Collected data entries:

==============================

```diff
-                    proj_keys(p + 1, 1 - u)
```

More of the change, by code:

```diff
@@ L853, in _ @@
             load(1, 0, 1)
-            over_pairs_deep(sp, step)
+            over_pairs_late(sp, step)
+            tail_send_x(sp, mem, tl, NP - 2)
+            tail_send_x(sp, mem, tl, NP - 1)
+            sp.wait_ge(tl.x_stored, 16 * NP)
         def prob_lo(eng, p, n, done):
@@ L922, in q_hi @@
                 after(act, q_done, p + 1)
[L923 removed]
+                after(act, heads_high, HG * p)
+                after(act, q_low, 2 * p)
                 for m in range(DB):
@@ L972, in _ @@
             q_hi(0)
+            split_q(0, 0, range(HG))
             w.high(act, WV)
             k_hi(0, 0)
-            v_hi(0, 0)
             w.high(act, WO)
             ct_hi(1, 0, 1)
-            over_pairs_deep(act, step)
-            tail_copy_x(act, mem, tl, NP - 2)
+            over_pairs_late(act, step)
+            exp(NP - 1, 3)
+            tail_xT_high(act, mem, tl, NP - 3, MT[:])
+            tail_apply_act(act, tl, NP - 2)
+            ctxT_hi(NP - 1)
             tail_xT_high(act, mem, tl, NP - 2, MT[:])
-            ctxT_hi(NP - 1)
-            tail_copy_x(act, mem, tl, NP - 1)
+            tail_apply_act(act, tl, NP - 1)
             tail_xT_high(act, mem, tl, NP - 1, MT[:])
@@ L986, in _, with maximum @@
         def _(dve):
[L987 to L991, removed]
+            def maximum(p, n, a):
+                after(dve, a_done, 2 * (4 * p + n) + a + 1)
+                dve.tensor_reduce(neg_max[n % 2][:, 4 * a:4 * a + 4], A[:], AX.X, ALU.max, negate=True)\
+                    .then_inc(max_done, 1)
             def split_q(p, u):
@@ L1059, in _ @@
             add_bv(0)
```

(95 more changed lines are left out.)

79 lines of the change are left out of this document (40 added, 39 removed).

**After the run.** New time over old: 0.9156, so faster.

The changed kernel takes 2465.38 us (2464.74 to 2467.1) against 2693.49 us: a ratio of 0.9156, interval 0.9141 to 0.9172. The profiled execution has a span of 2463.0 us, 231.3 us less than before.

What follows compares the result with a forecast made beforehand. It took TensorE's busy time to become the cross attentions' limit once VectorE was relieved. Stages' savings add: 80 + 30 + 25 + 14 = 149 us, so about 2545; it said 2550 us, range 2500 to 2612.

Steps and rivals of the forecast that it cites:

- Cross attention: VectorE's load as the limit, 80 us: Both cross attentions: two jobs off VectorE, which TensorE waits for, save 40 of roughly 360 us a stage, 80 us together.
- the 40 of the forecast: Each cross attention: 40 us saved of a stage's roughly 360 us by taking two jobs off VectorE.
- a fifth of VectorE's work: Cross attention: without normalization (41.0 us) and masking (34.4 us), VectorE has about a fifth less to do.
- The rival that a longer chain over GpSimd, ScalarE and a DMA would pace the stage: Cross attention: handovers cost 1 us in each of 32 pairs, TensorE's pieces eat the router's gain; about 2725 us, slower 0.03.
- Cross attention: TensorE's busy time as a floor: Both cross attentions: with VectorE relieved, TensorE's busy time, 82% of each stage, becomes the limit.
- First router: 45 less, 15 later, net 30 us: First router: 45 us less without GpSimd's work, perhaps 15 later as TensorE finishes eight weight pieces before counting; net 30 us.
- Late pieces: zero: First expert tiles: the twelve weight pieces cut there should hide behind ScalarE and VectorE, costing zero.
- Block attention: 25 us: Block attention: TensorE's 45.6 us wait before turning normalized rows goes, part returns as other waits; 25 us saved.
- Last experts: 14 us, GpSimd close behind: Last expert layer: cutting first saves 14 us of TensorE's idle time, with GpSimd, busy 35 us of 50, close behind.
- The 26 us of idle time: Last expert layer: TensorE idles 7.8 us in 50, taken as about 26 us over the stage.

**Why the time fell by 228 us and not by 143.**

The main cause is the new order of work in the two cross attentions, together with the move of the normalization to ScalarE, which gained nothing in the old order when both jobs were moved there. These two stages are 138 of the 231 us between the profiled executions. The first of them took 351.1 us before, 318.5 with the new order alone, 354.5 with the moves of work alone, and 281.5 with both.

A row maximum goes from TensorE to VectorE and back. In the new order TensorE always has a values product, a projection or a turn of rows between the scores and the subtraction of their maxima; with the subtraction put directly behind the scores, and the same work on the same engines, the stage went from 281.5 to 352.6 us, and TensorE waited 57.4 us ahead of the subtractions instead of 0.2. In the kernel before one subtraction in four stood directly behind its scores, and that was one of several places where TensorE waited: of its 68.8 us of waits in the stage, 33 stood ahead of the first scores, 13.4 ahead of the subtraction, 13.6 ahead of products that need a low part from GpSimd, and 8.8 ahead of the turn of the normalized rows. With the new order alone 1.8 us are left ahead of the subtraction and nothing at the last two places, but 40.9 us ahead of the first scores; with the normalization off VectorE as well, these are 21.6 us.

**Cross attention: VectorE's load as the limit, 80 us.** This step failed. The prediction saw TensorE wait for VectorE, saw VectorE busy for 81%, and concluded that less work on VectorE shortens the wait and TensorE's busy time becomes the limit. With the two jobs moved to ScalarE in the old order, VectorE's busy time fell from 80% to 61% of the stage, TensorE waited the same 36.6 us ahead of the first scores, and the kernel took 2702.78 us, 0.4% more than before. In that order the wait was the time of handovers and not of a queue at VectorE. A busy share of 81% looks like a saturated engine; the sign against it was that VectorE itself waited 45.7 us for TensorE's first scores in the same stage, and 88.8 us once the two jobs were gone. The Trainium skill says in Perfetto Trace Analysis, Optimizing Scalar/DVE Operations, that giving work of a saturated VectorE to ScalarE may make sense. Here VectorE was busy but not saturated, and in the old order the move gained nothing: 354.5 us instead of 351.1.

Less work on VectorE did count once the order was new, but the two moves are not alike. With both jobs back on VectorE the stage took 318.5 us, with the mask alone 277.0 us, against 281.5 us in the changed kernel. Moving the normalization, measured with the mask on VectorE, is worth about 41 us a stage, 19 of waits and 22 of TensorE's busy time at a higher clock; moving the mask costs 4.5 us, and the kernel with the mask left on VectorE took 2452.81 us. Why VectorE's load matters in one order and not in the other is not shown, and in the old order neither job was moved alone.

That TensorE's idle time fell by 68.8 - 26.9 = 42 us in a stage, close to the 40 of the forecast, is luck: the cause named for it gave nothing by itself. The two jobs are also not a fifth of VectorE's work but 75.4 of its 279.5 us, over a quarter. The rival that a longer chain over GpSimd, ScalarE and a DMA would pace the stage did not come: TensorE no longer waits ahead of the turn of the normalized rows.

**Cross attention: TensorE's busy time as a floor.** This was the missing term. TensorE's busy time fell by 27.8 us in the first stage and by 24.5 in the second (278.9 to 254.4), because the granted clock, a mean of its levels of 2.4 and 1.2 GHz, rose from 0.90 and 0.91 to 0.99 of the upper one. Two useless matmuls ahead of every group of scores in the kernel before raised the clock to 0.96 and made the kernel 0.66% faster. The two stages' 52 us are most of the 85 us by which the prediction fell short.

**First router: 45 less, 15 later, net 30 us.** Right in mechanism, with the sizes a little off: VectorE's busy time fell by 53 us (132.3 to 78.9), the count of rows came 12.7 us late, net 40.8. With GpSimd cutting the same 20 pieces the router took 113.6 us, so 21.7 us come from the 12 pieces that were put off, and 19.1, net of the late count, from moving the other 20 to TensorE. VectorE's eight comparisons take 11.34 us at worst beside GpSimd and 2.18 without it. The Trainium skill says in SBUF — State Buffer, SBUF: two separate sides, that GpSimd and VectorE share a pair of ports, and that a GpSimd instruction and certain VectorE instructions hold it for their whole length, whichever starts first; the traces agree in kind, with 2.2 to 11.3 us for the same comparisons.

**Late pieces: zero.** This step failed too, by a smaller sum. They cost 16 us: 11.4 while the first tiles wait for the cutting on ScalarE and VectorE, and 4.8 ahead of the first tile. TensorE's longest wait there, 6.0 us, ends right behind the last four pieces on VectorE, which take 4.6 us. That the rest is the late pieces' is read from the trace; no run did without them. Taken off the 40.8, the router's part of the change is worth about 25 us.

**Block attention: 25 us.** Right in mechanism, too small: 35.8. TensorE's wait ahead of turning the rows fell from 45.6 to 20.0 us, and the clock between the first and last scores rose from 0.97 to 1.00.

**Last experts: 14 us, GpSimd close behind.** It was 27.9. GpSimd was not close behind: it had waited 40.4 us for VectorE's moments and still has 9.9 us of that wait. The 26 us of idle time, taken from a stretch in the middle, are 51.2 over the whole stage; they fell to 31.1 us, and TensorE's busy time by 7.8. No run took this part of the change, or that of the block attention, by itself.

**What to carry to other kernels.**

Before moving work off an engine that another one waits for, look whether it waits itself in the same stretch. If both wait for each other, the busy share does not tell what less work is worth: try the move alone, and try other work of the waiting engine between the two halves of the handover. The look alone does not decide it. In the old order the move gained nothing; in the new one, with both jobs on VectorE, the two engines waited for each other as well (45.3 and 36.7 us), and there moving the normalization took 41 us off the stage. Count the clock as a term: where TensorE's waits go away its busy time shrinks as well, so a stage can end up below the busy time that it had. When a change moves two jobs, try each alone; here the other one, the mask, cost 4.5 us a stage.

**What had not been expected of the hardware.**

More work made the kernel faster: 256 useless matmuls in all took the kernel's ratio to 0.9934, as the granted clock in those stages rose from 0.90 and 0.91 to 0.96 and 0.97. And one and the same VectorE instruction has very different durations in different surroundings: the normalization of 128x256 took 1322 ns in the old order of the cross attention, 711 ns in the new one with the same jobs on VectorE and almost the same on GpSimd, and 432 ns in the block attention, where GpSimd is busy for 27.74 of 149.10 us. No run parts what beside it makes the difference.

==============================

■ TASK BRIEF
Every line in the entries above that has the word "weight" should be identified and copied.

■ WRITTEN RESPONSE
- First router: 45 less, 15 later, net 30 us: First router: 45 us less without GpSimd's work, perhaps 15 later as TensorE finishes eight weight pieces before counting; net 30 us.
- Late pieces: zero: First expert tiles: the twelve weight pieces cut there should hide behind ScalarE and VectorE, costing zero.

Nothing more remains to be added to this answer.